Llama 3.1 405B now runs at 969 tokens/s on Cerebras Inference

Performance & Latency Claims

  • Cerebras reports ~969 tokens/s on Llama 3.1 405B at bf16, effectively batch size 1, which many commenters find “wild” compared to typical GPU setups.
  • Multiple people running 70B/405B on 8×H100 report struggling to exceed ~80–100 tok/s (though some referenced reports claim 1,500–2,500 tok/s on 8×H100 with heavy optimization and batching).
  • Disagreement on whether GPU inference throughput scales well across multiple GPUs; one side says memory bandwidth is the bottleneck and doesn’t scale, others argue it does scale with enough concurrent users.
  • Several commenters caution that Cerebras’ numbers are likely under ideal, dedicated conditions; real-world latency will depend heavily on queuing and utilization.

Cerebras Architecture & Engineering

  • Uses wafer-scale integration: a single chip roughly the size of an entire wafer with 1M cores and massive on-chip SRAM (44 GB per wafer, ~21 PB/s on-chip bandwidth).
  • No HBM; off-chip memory bandwidth quoted around 125–150 GB/s.
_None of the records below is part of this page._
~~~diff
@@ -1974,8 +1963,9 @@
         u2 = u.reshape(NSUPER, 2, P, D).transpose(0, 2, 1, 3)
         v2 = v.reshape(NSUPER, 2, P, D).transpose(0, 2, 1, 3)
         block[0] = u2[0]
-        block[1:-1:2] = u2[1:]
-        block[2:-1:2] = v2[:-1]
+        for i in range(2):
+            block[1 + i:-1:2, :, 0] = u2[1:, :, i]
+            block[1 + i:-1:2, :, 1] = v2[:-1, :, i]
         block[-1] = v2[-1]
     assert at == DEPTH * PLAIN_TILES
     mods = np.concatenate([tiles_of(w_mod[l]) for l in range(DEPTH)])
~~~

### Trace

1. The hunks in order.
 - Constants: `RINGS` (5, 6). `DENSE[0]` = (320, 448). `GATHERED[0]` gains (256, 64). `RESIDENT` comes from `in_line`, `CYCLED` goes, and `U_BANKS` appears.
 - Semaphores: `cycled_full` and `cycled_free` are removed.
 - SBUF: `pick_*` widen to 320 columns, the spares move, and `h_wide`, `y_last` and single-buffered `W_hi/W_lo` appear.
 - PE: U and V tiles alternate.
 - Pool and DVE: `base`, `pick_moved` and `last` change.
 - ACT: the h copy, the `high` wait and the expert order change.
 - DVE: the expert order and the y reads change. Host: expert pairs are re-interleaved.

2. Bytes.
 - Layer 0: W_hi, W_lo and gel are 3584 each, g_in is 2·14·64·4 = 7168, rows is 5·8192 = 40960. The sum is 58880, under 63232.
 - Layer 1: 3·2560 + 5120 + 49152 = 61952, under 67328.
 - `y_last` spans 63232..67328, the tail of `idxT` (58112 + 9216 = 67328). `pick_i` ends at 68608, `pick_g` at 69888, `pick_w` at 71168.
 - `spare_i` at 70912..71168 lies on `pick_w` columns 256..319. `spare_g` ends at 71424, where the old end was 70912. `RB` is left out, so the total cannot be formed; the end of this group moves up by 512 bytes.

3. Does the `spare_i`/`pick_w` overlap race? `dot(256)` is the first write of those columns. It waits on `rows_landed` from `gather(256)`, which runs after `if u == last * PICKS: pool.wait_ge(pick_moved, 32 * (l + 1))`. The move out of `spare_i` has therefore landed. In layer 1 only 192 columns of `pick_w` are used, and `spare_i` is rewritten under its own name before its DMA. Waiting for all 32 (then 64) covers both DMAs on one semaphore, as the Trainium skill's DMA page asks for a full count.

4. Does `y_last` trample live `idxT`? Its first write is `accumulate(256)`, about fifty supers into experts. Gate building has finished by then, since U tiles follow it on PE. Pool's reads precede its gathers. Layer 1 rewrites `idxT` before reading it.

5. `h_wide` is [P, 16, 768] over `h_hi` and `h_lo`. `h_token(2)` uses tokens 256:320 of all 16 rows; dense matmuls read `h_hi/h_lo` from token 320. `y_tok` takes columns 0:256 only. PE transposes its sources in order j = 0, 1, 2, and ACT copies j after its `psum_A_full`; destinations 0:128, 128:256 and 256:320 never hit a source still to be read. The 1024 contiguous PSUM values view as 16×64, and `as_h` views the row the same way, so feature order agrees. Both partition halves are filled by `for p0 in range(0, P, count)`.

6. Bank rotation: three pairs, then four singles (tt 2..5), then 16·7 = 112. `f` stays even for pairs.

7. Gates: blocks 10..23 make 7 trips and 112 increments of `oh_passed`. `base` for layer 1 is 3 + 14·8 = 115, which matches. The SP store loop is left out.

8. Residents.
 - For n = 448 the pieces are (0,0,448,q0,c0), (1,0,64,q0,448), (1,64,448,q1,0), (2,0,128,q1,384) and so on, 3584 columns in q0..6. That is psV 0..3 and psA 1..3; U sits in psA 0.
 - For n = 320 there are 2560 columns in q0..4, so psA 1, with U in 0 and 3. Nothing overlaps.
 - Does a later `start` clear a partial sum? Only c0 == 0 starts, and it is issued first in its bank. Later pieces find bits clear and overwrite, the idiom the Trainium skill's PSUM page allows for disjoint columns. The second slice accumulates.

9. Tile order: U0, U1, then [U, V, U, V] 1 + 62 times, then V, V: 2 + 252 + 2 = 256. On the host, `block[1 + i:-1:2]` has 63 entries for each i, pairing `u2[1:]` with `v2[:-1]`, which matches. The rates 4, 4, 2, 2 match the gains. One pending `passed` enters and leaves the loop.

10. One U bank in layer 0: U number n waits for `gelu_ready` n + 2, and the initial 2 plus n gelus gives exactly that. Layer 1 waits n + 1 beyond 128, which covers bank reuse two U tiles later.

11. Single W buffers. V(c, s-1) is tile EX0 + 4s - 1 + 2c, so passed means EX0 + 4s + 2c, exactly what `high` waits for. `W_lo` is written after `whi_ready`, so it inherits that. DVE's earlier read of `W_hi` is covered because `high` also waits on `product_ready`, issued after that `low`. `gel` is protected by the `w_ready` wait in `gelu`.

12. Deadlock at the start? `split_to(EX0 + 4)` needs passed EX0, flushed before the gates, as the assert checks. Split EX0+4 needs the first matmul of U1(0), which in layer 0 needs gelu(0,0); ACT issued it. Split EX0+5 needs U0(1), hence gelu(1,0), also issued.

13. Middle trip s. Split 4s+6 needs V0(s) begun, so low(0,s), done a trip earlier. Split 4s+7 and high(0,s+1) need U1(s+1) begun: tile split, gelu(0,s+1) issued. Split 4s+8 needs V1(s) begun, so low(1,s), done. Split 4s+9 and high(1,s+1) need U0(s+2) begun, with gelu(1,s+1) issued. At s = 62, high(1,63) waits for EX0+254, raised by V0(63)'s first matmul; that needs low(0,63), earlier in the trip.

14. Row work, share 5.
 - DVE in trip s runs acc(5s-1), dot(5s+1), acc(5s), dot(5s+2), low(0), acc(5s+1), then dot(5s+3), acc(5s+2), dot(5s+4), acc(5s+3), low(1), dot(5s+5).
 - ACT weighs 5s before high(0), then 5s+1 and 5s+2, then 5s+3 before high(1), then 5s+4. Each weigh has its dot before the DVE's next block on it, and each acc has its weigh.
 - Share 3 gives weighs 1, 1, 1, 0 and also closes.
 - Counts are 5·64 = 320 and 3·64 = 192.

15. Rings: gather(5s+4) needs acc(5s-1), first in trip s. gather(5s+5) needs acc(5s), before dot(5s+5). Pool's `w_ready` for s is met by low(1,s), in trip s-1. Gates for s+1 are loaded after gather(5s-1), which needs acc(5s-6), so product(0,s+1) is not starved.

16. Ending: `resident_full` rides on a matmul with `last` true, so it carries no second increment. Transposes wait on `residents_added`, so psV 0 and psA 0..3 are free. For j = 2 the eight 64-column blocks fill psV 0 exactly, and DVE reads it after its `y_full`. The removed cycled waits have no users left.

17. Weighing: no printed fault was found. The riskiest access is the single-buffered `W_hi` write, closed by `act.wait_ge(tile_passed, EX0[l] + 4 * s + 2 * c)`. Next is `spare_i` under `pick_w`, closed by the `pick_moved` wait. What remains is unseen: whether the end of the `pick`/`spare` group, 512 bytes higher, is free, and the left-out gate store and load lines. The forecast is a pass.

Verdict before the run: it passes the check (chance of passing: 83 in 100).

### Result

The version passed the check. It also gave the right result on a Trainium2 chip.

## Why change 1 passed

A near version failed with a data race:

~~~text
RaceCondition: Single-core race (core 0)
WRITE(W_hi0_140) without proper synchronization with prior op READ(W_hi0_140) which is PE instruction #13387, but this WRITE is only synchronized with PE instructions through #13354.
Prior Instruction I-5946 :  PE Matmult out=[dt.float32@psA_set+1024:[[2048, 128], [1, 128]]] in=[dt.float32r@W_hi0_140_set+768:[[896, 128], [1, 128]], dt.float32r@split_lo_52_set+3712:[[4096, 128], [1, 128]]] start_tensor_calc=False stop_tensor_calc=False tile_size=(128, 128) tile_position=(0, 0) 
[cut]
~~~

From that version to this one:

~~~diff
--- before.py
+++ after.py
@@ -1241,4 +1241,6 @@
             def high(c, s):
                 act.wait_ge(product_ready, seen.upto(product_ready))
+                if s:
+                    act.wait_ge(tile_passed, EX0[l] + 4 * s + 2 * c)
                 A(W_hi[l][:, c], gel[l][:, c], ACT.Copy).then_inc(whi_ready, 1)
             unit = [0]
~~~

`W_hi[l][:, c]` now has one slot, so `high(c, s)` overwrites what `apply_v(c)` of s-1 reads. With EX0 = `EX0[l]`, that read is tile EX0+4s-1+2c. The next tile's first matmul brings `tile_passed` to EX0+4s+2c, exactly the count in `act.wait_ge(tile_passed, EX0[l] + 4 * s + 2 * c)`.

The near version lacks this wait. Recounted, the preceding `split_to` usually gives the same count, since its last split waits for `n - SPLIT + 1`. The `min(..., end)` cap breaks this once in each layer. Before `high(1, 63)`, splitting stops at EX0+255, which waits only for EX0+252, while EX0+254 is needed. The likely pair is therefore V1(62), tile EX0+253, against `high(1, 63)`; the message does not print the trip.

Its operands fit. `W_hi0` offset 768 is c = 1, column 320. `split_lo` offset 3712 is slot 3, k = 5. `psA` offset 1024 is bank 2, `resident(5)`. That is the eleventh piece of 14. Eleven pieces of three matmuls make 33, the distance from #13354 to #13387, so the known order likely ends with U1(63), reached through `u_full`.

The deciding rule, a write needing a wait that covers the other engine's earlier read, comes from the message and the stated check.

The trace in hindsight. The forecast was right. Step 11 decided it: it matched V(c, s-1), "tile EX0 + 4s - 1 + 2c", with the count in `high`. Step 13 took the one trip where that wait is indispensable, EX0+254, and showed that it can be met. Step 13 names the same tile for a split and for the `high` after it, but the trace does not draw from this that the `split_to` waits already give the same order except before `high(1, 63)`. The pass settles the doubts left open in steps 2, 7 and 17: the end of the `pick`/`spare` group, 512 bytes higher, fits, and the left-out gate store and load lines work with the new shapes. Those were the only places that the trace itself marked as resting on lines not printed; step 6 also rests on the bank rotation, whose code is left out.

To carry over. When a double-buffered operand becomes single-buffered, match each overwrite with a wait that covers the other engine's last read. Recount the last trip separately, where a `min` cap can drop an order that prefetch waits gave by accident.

Speed largely comes from keeping weights in on-chip SRAM.
  • Defect handling via routing around bad cores, with a small percentage of spare cores; reported near-100% effective yield.
  • Individual systems pull on the order of 15–23 kW and are large, water-cooled “engine blocks.”

Scale, Cost & Practicality

  • To hold 405B bf16 weights plus KV cache, commenters estimate ~19–22 wafers/systems, implying ~20 racks, ~0.5 MW, and around $30M capital cost at current pricing.
  • This leads to debate on cost-per-token vs large GPU clusters; some think Cerebras is not dramatically cheaper, just different.
  • Many doubt wafer-scale systems will ever reach consumer-level prices, though some speculate costs could fall over years.

Comparisons to Other Hardware

  • Compared to Nvidia H100/MI-series GPUs: GPUs are more general-purpose and widely deployable; Cerebras is highly specialized and accessed via a tightly controlled API.
  • Groq is frequently mentioned as the other “speed” contender, but is seen as less competitive on 405B-scale models and constrained by capacity.
  • AMD’s MI325x is cited as a strong upcoming GPU option, focusing on large HBM capacity and bandwidth.

Use Cases, Impact & Future Directions

  • Fast 405B inference is seen as enabling much heavier chain-of-thought, tool use, multi-agent systems, and possibly real-time or near-real-time interactive applications (video-like, robotics, complex automation).
  • Some argue model accuracy is now “good enough” and latency is the main bottleneck for many applications.
  • Others question how broadly such ultra-fast, ultra-expensive setups will be deployed, suggesting they may stay niche for workloads that truly demand minimal latency (e.g., certain financial or high-value interactive systems).